Analogies are powerful and dangerous. It is a good idea to not take more of it than what the analogy can offer. But the idea that building mathematical models can be compared to map making is a powerful one. If you look at the image featured in this post it is easy to realise that maps, like mathematical models, capture the assumptions and understanding of a community…even if they are wrong or incomplete.

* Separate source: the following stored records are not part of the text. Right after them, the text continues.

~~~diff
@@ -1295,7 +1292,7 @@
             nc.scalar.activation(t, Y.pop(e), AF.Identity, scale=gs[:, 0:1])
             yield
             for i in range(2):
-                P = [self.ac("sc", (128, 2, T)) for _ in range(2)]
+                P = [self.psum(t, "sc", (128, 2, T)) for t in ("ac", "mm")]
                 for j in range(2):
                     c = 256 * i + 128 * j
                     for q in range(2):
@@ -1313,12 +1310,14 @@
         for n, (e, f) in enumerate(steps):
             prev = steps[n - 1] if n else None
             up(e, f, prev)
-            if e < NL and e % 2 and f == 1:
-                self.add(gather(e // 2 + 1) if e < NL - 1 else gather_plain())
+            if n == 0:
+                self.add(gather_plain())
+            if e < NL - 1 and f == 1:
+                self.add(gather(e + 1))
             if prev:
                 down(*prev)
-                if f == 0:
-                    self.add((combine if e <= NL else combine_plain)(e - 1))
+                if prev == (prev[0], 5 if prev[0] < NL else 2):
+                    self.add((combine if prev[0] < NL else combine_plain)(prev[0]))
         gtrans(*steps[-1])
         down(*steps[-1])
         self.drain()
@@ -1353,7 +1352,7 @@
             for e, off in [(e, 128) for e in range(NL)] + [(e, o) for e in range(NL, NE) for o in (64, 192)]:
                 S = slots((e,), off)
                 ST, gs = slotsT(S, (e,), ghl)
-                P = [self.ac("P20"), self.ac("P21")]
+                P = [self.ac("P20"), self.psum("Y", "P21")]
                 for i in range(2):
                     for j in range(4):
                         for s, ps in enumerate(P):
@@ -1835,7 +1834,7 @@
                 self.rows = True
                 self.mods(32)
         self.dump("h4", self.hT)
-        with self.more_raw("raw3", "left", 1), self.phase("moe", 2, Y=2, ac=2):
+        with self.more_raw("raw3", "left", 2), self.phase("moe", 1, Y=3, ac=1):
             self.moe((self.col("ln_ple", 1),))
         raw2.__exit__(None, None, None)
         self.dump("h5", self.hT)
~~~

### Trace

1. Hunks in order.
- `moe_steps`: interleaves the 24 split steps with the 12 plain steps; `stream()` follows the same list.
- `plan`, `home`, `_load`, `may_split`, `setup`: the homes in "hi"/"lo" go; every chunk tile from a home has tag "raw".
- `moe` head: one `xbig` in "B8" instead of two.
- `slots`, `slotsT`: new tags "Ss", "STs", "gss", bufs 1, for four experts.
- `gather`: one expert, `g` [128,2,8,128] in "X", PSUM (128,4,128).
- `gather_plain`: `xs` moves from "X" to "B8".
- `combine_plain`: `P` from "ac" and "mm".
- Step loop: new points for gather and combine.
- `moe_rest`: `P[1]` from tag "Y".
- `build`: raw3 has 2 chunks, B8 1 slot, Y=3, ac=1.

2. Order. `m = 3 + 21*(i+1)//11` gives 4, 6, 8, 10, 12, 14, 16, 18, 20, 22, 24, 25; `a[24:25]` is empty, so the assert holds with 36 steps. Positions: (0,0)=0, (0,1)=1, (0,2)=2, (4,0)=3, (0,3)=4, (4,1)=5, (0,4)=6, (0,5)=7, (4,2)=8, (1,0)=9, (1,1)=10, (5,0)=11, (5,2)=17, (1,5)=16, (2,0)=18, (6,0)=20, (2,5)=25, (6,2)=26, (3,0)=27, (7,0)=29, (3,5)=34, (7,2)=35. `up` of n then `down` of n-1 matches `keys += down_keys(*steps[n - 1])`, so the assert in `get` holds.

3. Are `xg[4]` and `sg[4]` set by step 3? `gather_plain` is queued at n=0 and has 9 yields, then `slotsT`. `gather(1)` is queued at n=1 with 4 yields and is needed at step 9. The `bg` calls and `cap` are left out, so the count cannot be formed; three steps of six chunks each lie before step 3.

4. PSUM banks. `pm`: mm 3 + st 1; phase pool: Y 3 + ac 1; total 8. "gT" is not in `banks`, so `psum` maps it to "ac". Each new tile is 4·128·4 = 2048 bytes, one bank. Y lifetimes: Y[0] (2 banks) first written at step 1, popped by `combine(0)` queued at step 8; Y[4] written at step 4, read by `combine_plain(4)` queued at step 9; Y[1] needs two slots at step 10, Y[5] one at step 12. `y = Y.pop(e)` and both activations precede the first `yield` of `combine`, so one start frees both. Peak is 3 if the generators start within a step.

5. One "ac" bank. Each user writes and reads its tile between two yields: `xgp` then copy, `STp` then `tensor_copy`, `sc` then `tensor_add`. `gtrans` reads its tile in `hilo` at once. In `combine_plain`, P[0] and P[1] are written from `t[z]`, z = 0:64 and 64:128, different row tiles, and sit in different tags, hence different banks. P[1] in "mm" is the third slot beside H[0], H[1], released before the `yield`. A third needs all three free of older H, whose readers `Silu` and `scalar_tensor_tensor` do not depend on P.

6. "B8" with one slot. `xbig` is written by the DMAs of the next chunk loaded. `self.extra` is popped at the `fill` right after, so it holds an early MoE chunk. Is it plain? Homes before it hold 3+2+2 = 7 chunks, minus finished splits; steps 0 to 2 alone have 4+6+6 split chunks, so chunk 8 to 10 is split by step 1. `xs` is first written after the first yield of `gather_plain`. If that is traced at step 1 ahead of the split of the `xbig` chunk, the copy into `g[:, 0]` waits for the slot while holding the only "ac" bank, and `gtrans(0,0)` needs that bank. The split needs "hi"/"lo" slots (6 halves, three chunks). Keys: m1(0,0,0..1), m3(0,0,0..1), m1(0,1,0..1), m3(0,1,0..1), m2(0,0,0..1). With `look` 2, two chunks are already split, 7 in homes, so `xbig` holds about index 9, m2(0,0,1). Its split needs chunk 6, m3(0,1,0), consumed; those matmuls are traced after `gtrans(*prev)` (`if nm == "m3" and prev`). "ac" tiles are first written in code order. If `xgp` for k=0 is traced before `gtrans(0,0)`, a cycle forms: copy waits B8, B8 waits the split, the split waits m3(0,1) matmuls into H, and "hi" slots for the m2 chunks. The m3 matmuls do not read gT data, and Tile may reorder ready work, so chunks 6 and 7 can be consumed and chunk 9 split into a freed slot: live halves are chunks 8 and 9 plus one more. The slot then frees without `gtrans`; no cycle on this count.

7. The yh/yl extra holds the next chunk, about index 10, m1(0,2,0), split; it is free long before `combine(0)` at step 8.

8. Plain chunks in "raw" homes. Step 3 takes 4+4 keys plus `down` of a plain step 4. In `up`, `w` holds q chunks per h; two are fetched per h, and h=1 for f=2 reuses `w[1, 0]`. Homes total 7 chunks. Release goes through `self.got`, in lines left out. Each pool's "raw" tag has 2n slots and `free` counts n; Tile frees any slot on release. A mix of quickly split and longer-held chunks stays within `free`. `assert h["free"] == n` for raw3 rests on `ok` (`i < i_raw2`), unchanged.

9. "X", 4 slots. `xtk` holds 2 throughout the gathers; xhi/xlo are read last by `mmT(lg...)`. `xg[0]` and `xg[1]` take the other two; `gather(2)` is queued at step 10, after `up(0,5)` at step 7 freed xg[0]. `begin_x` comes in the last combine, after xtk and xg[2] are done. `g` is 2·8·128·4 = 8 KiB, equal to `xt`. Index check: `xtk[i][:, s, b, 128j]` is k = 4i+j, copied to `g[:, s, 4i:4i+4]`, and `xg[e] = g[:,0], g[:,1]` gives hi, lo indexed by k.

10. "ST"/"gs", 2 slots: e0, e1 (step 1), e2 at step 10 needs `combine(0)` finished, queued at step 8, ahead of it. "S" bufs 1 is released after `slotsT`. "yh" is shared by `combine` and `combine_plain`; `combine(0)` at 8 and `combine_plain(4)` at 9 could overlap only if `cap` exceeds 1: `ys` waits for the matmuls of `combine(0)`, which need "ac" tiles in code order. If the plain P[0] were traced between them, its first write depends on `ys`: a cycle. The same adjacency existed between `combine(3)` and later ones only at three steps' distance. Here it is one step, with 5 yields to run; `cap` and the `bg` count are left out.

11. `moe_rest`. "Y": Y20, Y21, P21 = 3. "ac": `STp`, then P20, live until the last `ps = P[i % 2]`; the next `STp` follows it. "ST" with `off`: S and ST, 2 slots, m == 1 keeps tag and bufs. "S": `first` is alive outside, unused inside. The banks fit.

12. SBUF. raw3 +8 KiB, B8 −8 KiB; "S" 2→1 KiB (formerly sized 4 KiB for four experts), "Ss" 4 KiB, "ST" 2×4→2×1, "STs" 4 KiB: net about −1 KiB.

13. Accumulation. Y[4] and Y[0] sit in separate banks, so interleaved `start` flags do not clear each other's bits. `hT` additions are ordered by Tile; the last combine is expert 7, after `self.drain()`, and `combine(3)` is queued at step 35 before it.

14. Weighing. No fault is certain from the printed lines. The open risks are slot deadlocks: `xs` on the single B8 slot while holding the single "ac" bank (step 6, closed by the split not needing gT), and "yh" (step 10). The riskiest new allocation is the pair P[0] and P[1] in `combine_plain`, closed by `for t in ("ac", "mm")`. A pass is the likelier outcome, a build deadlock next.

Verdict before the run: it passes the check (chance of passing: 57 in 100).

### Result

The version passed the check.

Maps show us our biases. The image above (top left) shows the map using a conventional representation. It uses the Mercator projection where Greenland can be seen as a much bigger landmass than Australia. Which is not true. To the right you will seethe Gall-Peters projection which does a better job but is not perfect either. In general all these maps are wrong in one respect or the other but nobody should doubt that they are useful.
Here is another map:
It is a map of the subway system in London and as an example it captures one important aspect of mathematical modelling and map making: the important thing about a map like this is not only what it shows but what it chooses not to. This map is incredibly useful and a good part of that is because it shows only the information that a traveller needs in order to reach any corner of London served by the tube. Arguably it could not show less information (maybe the thick blue line showing the Thames river) but even more importantly: adding more information would likely make it a worse map. Some people might argue that there is a lot of information that is critical if we want to understand transportation in London. Maybe the nature of the terrain that had to be open for building the lines? The elevation? how congested those lines typically are? distance between stops (the map is not to scale), average travelling times? They all sound like good ideas but they would make the map more complicated and more difficult to navigate.